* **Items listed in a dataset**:
***

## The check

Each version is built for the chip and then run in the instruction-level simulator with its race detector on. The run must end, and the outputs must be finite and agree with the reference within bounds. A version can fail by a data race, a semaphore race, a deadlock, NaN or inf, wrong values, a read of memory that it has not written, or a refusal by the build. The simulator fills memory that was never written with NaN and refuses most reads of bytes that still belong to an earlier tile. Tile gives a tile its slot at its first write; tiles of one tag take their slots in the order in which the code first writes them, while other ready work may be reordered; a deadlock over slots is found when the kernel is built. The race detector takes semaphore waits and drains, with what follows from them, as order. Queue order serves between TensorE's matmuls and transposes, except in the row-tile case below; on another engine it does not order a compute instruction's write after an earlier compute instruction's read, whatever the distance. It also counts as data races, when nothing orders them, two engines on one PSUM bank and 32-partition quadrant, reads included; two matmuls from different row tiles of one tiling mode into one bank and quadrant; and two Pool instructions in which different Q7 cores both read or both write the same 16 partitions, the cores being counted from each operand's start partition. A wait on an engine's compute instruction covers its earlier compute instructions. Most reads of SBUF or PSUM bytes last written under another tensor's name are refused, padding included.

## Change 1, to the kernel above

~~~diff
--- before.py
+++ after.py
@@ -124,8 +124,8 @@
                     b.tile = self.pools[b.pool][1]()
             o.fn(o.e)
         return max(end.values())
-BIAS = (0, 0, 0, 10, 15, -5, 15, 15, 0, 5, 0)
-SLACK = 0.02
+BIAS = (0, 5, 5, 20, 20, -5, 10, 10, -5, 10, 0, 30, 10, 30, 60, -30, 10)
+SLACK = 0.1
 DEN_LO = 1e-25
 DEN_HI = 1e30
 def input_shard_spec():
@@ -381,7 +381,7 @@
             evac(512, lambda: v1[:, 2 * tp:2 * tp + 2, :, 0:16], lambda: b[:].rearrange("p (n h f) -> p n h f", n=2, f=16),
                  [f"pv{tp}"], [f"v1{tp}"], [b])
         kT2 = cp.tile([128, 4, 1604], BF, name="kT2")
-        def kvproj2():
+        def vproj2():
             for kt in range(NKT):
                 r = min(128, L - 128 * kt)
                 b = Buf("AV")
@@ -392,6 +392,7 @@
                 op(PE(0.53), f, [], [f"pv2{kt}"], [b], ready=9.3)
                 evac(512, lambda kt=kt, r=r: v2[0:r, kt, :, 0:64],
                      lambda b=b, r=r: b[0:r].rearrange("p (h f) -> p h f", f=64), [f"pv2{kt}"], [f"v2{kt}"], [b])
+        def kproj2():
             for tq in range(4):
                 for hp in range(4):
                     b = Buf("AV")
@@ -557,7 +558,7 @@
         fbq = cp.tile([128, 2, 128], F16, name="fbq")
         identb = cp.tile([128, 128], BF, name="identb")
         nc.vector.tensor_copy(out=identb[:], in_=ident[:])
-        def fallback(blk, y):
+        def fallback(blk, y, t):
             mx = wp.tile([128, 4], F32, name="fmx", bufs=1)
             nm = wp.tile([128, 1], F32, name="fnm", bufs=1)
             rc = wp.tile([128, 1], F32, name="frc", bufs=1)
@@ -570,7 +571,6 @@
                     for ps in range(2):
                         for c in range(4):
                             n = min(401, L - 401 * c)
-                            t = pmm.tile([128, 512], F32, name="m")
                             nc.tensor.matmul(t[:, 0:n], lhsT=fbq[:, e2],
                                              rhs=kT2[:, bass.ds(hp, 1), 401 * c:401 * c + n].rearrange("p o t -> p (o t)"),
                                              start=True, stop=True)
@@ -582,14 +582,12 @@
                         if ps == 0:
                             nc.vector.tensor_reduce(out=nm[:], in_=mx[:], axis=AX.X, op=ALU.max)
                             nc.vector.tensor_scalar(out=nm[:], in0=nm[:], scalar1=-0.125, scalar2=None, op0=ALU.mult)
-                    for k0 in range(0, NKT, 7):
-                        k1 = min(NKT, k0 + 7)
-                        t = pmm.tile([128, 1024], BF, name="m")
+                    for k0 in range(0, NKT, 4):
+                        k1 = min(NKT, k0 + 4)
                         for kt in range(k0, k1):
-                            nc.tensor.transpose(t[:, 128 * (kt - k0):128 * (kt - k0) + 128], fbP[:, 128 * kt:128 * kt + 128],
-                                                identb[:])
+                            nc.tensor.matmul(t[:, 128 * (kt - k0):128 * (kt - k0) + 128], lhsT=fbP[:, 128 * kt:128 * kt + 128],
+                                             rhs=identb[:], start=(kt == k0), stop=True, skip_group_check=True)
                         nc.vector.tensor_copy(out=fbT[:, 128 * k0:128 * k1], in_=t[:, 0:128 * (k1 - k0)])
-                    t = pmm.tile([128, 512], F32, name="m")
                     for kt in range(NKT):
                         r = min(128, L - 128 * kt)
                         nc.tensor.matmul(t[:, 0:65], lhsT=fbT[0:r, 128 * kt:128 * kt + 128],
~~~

***

* **Exercise brief**: Retype each record exactly, leaving nothing out.

* **Reply**:
## The check

Each version is built for the chip and then run in the instruction-level simulator with its race detector on. The run must end, and the outputs must be finite and agree with the reference within bounds. A version can fail by a data race, a semaphore race, a deadlock, NaN or inf, wrong values, a read of memory that it has not written, or a refusal by the build. The simulator fills memory that was never written with NaN and refuses most reads of bytes that still belong to an earlier tile. Tile gives a tile its slot at its first write; tiles of one tag take their slots in the order in which the code first writes them, while other ready work may be reordered; a deadlock over slots is found when the kernel is built. The race detector takes semaphore waits and drains, with what follows from them, as order. Queue order serves between TensorE's matmuls and transposes, except in the row-tile case below; on another engine it does not order a compute instruction's write after an earlier compute instruction's read, whatever the distance. It also counts as data races, when nothing orders them, two engines on one PSUM bank and 32-partition quadrant, reads included; two matmuls from different row tiles of one tiling mode into one bank and quadrant; and two Pool instructions in which different Q7 cores both read or both write the same 16 partitions, the cores being counted from each operand's start partition. A wait on an engine's compute instruction covers its earlier compute instructions. Most reads of SBUF or PSUM bytes last written under another tensor's name are refused, padding included.

## Change 1, to the kernel above

~~~diff
--- before.py
+++ after.py
@@ -124,8 +124,8 @@
                     b.tile = self.pools[b.pool][1]()
             o.fn(o.e)
         return max(end.values())
-BIAS = (0, 0, 0, 10, 15, -5, 15, 15, 0, 5, 0)
-SLACK = 0.02
+BIAS = (0, 5, 5, 20, 20, -5, 10, 10, -5, 10, 0, 30, 10, 30, 60, -30, 10)
+SLACK = 0.1
 DEN_LO = 1e-25
 DEN_HI = 1e30
 def input_shard_spec():
@@ -381,7 +381,7 @@
             evac(512, lambda: v1[:, 2 * tp:2 * tp + 2, :, 0:16], lambda: b[:].rearrange("p (n h f) -> p n h f", n=2, f=16),
                  [f"pv{tp}"], [f"v1{tp}"], [b])
         kT2 = cp.tile([128, 4, 1604], BF, name="kT2")
-        def kvproj2():
+        def vproj2():
             for kt in range(NKT):
                 r = min(128, L - 128 * kt)
                 b = Buf("AV")
@@ -392,6 +392,7 @@
                 op(PE(0.53), f, [], [f"pv2{kt}"], [b], ready=9.3)
                 evac(512, lambda kt=kt, r=r: v2[0:r, kt, :, 0:64],
                      lambda b=b, r=r: b[0:r].rearrange("p (h f) -> p h f", f=64), [f"pv2{kt}"], [f"v2{kt}"], [b])
+        def kproj2():
             for tq in range(4):
                 for hp in range(4):
                     b = Buf("AV")
@@ -557,7 +558,7 @@
         fbq = cp.tile([128, 2, 128], F16, name="fbq")
         identb = cp.tile([128, 128], BF, name="identb")
         nc.vector.tensor_copy(out=identb[:], in_=ident[:])
-        def fallback(blk, y):
+        def fallback(blk, y, t):
             mx = wp.tile([128, 4], F32, name="fmx", bufs=1)
             nm = wp.tile([128, 1], F32, name="fnm", bufs=1)
             rc = wp.tile([128, 1], F32, name="frc", bufs=1)
@@ -570,7 +571,6 @@
                     for ps in range(2):
                         for c in range(4):
                             n = min(401, L - 401 * c)
-                            t = pmm.tile([128, 512], F32, name="m")
                             nc.tensor.matmul(t[:, 0:n], lhsT=fbq[:, e2],
                                              rhs=kT2[:, bass.ds(hp, 1), 401 * c:401 * c + n].rearrange("p o t -> p (o t)"),
                                              start=True, stop=True)
@@ -582,14 +582,12 @@
                         if ps == 0:
                             nc.vector.tensor_reduce(out=nm[:], in_=mx[:], axis=AX.X, op=ALU.max)
                             nc.vector.tensor_scalar(out=nm[:], in0=nm[:], scalar1=-0.125, scalar2=None, op0=ALU.mult)
-                    for k0 in range(0, NKT, 7):
-                        k1 = min(NKT, k0 + 7)
-                        t = pmm.tile([128, 1024], BF, name="m")
+                    for k0 in range(0, NKT, 4):
+                        k1 = min(NKT, k0 + 4)
                         for kt in range(k0, k1):
-                            nc.tensor.transpose(t[:, 128 * (kt - k0):128 * (kt - k0) + 128], fbP[:, 128 * kt:128 * kt + 128],
-                                                identb[:])
+                            nc.tensor.matmul(t[:, 128 * (kt - k0):128 * (kt - k0) + 128], lhsT=fbP[:, 128 * kt:128 * kt + 128],
+                                             rhs=identb[:], start=(kt == k0), stop=True, skip_group_check=True)
                         nc.vector.tensor_copy(out=fbT[:, 128 * k0:128 * k1], in_=t[:, 0:128 * (k1 - k0)])
-                    t = pmm.tile([128, 512], F32, name="m")
                     for kt in range(NKT):
                         r = min(128, L - 128 * kt)
                         nc.tensor.matmul(t[:, 0:65], lhsT=fbT[0:r, 128 * kt:128 * kt + 128],
~~~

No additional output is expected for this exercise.